_Your instructions:_ Copy out each line below in which the string "here" appears.

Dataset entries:

+ + +

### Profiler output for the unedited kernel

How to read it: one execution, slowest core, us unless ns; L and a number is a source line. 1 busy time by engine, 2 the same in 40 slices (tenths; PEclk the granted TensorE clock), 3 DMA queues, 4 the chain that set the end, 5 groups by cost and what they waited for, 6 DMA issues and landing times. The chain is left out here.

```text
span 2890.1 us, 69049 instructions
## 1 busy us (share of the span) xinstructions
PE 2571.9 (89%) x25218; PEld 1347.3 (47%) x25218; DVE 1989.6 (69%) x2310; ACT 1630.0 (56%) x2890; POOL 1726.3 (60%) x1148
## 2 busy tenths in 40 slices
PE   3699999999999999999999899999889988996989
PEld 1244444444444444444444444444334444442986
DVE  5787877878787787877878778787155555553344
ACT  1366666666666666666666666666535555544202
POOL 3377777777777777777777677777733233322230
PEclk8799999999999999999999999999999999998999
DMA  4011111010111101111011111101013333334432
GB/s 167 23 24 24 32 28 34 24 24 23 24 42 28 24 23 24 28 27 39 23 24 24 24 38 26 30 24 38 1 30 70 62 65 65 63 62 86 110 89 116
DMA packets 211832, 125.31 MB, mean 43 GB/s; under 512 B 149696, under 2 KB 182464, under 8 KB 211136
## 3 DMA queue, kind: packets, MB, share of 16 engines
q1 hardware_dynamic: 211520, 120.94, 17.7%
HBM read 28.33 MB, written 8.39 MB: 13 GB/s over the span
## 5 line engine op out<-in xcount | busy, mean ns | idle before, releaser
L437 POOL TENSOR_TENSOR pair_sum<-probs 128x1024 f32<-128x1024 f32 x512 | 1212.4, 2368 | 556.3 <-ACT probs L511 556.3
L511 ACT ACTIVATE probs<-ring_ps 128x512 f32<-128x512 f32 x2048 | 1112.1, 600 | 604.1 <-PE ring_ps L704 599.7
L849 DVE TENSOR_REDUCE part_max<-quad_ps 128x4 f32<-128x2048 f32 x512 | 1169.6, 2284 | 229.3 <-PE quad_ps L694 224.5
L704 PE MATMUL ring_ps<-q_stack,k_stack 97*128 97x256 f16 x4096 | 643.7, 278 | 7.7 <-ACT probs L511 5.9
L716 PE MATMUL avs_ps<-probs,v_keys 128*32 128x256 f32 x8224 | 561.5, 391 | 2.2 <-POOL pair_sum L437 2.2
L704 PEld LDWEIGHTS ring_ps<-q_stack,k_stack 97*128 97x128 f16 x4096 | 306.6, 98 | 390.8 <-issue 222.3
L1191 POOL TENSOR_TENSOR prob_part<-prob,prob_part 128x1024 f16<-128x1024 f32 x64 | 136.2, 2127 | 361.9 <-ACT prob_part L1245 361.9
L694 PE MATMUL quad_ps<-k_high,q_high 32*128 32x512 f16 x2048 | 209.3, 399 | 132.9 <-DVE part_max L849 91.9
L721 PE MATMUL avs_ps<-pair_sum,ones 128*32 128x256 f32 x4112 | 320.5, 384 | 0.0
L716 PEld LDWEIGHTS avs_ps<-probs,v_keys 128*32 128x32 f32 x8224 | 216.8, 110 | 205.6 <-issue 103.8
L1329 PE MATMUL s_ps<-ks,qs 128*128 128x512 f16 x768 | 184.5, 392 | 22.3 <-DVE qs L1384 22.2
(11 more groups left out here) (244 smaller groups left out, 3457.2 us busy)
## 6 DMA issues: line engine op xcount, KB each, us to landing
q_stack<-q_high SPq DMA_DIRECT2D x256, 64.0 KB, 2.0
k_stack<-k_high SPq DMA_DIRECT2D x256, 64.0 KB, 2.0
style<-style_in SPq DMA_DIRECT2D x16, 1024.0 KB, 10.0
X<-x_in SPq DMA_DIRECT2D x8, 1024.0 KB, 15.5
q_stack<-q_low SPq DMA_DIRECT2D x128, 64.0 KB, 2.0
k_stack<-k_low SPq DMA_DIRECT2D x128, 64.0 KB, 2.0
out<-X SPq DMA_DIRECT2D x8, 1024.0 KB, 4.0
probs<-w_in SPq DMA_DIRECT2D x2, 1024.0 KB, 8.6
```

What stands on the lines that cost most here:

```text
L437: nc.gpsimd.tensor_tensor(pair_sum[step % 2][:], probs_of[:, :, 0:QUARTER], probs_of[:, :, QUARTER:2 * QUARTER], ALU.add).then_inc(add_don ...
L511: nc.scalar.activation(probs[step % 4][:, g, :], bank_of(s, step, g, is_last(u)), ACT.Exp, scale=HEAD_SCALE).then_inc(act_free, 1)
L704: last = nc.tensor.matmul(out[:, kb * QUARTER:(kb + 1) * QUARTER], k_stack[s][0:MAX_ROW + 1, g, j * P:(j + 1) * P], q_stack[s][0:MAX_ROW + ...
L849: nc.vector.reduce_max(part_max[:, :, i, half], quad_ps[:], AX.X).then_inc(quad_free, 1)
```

+ + +

_Result of this exercise:_
How to read it: one execution, slowest core, us unless ns; L and a number is a source line. 1 busy time by engine, 2 the same in 40 slices (tenths; PEclk the granted TensorE clock), 3 DMA queues, 4 the chain that set the end, 5 groups by cost and what they waited for, 6 DMA issues and landing times. The chain is left out here.
(11 more groups left out here) (244 smaller groups left out, 3457.2 us busy)
What stands on the lines that cost most here:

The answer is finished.